DeepSeek-R1 Clearly Outperformed OpenAI's o1 pro mode In My Ant Sim Test
I tested DeepSeek-R1 against OpenAI's o1 pro mode by having both program an ant simulation from the same prompt. DeepSeek-R1 generated a far superior simulation. As AI models become increasingly commoditized, I think this shows again that AI is a hardware revolution, not a software revolution.
This is the author's opinion only, not financial advice, and is for entertainment purposes only. The author holds a beneficial long position in NVIDIA Corporation. The author receives no compensation for writing this article and has no business relationship with OpenAI, Inc. or DeepSeek.
In December, I compared OpenAI's o1 pro mode with the other versions of ChatGPT by prompting them to simulate an ant colony. Before that, in September, I used my ant simulation test to evaluate the programming capabilities of o1-preview. I like this test because writing such a simulation is certainly not a standard task and requires some transfer. Besides, you don't need to understand programming to judge the result.
In recent days, DeepSeek-R1, the latest open-source reasoning AI model from Chinese AI startup DeepSeek, has created quite a buzz. To be honest, I was very skeptical that a Chinese startup with a reported budget of $5.6 million could develop an AI on par with OpenAI's models. So I decided to compare DeepSeek-R1 with OpenAI's o1 pro mode using my ant sim test.
I gave both models exactly the same prompt, which was entered only once, with no subsequent corrections or suggestions from me. To ensure a fair game, I also cleared the memory of my ChatGPT account beforehand (I did not have a DeepSeek account before, this was my first prompt here). I took the prompt from my ant sim test in December without changing it:
Create a simulation of an ant colony foraging for sugar using separate HTML, CSS, and JavaScript files. The ant nest should be positioned in the center of the screen, with 25 sugar piles and 100 ants distributed randomly. Each sugar pile should contain a discrete number of sugar units, approximately normally distributed with a median of around 10 units, and its visual size (radius) should reflect the quantity of sugar it holds. The ants should move in a random, frequently changing manner. If an ant reaches the edge of the screen, it should simply bounce back by changing direction. When an ant encounters sugar, it should pick up one unit, carry it directly to the nest, and then return to roaming randomly. While carrying sugar, the ant should emit a scent trail that gradually fades over time, and this trail should be displayed in gray. Other ants that detect this scent trail should follow it back to the sugar source. After an ant delivers sugar to the nest, it should temporarily ignore scent trails to prevent ants from gathering near the nest where trails converge. Each time a sugar unit is removed from a pile, the pile should visibly shrink to reflect the reduced amount of sugar remaining. Take care to use distinct, appealing visual representations for the ants, the nest, and the sugar piles, and ensure that ants never become stuck and that the simulation runs smoothly.

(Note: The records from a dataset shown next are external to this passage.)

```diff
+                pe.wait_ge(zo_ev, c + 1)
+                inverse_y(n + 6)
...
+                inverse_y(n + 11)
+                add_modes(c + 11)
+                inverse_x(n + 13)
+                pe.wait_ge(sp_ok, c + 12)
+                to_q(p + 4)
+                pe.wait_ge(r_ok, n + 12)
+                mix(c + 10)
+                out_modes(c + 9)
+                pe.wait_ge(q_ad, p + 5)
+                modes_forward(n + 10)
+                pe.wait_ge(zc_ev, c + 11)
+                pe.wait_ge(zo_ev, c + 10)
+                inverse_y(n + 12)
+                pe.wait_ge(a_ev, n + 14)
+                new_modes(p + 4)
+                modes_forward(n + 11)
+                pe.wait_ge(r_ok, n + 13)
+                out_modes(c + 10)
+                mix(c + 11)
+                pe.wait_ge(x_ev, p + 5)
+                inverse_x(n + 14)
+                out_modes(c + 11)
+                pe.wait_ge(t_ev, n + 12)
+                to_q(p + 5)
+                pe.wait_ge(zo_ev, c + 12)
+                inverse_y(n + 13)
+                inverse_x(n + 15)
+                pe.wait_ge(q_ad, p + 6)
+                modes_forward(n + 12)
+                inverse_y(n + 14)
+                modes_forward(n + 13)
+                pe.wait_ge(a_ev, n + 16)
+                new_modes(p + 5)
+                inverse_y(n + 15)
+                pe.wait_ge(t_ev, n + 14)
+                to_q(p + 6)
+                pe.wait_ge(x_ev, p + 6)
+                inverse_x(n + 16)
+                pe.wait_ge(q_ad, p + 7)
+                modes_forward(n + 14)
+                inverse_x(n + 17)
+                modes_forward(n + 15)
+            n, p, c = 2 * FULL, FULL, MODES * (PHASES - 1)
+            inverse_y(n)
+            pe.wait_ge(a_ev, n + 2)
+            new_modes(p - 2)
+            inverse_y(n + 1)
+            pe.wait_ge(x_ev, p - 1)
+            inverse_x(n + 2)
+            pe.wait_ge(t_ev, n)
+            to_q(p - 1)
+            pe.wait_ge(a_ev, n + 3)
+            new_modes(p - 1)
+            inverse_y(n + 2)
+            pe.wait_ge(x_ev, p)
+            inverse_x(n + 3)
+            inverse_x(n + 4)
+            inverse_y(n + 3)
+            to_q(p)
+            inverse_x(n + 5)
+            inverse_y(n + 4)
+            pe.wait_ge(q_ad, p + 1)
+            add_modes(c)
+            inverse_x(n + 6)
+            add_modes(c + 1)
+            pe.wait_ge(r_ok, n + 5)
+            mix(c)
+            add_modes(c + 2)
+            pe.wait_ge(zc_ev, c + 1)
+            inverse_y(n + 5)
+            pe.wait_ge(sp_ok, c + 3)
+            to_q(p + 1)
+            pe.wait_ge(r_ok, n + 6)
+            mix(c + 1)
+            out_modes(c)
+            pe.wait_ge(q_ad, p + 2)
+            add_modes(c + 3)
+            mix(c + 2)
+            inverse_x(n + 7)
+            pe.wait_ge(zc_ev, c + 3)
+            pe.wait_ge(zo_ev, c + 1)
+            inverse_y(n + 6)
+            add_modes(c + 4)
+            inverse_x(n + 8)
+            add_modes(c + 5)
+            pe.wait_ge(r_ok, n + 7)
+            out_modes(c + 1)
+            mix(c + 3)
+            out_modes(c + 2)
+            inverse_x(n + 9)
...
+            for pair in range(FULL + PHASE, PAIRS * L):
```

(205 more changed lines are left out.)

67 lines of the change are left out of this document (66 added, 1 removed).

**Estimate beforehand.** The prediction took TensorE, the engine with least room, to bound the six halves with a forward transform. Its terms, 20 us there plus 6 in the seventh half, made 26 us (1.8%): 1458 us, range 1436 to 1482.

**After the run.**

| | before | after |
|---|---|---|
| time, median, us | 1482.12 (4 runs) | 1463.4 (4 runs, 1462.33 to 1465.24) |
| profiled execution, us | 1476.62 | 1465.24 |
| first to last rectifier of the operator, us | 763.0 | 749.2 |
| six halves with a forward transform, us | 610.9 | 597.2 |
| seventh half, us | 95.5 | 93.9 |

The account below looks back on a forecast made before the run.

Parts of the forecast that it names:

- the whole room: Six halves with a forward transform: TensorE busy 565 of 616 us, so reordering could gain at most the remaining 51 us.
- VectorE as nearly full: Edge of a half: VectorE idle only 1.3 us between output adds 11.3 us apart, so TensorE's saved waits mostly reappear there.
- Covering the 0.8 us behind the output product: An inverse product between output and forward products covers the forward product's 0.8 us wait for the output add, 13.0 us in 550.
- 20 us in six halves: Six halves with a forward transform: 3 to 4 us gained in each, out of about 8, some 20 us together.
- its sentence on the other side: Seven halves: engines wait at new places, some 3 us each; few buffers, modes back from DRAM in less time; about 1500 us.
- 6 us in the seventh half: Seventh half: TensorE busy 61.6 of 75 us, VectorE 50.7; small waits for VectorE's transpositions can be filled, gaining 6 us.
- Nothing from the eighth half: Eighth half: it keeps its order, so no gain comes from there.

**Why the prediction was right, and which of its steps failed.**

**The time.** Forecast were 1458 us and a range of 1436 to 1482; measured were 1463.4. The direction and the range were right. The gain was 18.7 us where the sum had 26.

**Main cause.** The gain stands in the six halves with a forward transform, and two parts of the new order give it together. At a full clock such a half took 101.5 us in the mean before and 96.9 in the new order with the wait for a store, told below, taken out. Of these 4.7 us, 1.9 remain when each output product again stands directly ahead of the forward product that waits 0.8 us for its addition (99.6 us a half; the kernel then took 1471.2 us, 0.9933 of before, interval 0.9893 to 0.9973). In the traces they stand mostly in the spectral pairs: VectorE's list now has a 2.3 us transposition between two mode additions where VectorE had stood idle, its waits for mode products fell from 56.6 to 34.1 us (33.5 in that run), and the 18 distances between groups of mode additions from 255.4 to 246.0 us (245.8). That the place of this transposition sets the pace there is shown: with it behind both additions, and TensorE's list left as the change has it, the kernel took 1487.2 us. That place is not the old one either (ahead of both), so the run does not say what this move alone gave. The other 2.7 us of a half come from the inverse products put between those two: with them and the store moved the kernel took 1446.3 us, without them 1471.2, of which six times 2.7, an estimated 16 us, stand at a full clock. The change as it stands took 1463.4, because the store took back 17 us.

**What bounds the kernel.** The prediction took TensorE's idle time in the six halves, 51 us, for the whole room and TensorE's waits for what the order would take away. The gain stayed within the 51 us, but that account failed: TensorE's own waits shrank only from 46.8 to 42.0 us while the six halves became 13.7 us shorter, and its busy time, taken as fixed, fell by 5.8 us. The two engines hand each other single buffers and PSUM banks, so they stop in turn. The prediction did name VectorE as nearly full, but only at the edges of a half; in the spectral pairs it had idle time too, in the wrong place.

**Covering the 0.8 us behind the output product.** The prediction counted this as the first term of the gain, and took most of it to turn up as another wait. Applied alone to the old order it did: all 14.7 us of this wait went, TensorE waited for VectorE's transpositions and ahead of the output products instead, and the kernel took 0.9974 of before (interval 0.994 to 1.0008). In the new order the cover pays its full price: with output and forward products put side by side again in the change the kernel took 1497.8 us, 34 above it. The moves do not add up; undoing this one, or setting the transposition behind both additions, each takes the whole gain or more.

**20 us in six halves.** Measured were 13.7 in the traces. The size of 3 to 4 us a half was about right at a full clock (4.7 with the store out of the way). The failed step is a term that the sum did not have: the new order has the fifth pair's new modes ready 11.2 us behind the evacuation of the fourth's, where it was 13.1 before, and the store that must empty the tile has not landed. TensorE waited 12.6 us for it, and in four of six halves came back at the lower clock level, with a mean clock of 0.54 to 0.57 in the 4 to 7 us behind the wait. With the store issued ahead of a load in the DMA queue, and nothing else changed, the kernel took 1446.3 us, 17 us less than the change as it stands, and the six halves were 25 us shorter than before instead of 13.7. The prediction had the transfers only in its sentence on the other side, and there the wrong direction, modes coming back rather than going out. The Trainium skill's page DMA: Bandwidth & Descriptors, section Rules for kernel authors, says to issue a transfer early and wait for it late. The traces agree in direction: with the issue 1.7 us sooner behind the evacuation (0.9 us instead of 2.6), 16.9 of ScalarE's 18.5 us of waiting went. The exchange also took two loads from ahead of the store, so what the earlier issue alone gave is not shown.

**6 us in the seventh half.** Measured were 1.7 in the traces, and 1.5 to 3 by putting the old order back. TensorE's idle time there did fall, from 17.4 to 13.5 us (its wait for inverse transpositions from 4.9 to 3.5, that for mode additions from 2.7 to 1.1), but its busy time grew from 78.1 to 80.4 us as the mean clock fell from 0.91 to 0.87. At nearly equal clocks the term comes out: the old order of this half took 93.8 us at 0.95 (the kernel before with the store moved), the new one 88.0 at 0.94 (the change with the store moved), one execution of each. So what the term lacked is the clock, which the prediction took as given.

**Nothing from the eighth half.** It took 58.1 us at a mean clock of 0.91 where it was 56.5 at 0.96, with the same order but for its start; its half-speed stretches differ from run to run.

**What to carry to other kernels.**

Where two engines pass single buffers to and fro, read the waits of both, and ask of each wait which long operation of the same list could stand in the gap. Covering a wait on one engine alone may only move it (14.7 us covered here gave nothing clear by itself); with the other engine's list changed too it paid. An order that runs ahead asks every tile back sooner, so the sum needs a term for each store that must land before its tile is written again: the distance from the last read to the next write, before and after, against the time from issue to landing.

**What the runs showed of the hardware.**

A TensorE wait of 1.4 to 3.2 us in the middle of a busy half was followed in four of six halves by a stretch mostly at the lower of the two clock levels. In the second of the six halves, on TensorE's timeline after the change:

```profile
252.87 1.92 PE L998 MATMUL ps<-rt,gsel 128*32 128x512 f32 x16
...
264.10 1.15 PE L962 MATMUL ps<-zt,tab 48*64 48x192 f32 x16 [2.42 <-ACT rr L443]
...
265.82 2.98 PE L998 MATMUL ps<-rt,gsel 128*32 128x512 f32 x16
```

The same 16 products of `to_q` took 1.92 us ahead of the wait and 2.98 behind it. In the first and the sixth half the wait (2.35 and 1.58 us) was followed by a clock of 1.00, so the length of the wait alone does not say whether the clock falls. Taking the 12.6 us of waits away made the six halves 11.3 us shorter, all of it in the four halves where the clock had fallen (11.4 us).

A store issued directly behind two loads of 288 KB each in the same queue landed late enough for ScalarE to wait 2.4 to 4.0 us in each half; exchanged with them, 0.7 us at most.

DeepSeek-R1 took almost three times as long to think about as o1 pro mode, but the superiority of its ant simulation is so clear that I almost don't need to describe it (see below): DeepSeek-R1's simulation meets my requirements exactly, while o1 pro mode's simulation is, to put it mildly, in need of some improvement (surprisingly, it seems to be even worse than the simulation o1 pro mode generated for me in December):
Ant simulation by DeepSeek-R1 (generated January on 27, 2025)
Ant simulation by OpenAI's o1 pro mode (generated on January 27, 2025)
This proves it to me once again: NVIDIA's GPUs are the engine of this industrial revolution
DeepSeek-R1 demonstrates that the AI revolution is essentially a hardware revolution, not a software revolution, as AI models become increasingly commoditized. It's speculated that DeepSeek only has about 50,000 of NVIDIA's H100 GPUs. But we simply don't know how many of NVIDIA's GPUs bypassed export restrictions and ended up in China and are available to DeepSeek. We also do not know how much power the servers behind DeepSeek-R1 are really consuming and how much money DeepSeek is really burning. We can all check the performance of DeepSeek-R1, but not the effort behind it.
However, using the incredible success of DeepSeek as a bearish argument for NVIDIA is, in my opinion, a misunderstanding of this development. Even if only fifty thousand H100 GPUs were used to train DeepSeek-R1, what will the developers behind this triumph be able to do with NVDIA's next Blackwell generation of GPUs if they have access to them? We are still at the beginning of this industrial revolution, and many different great AI models from different developers will disrupt all parts of our economies. I think they will have one thing in common: they will all run on NVIDIA GPUs.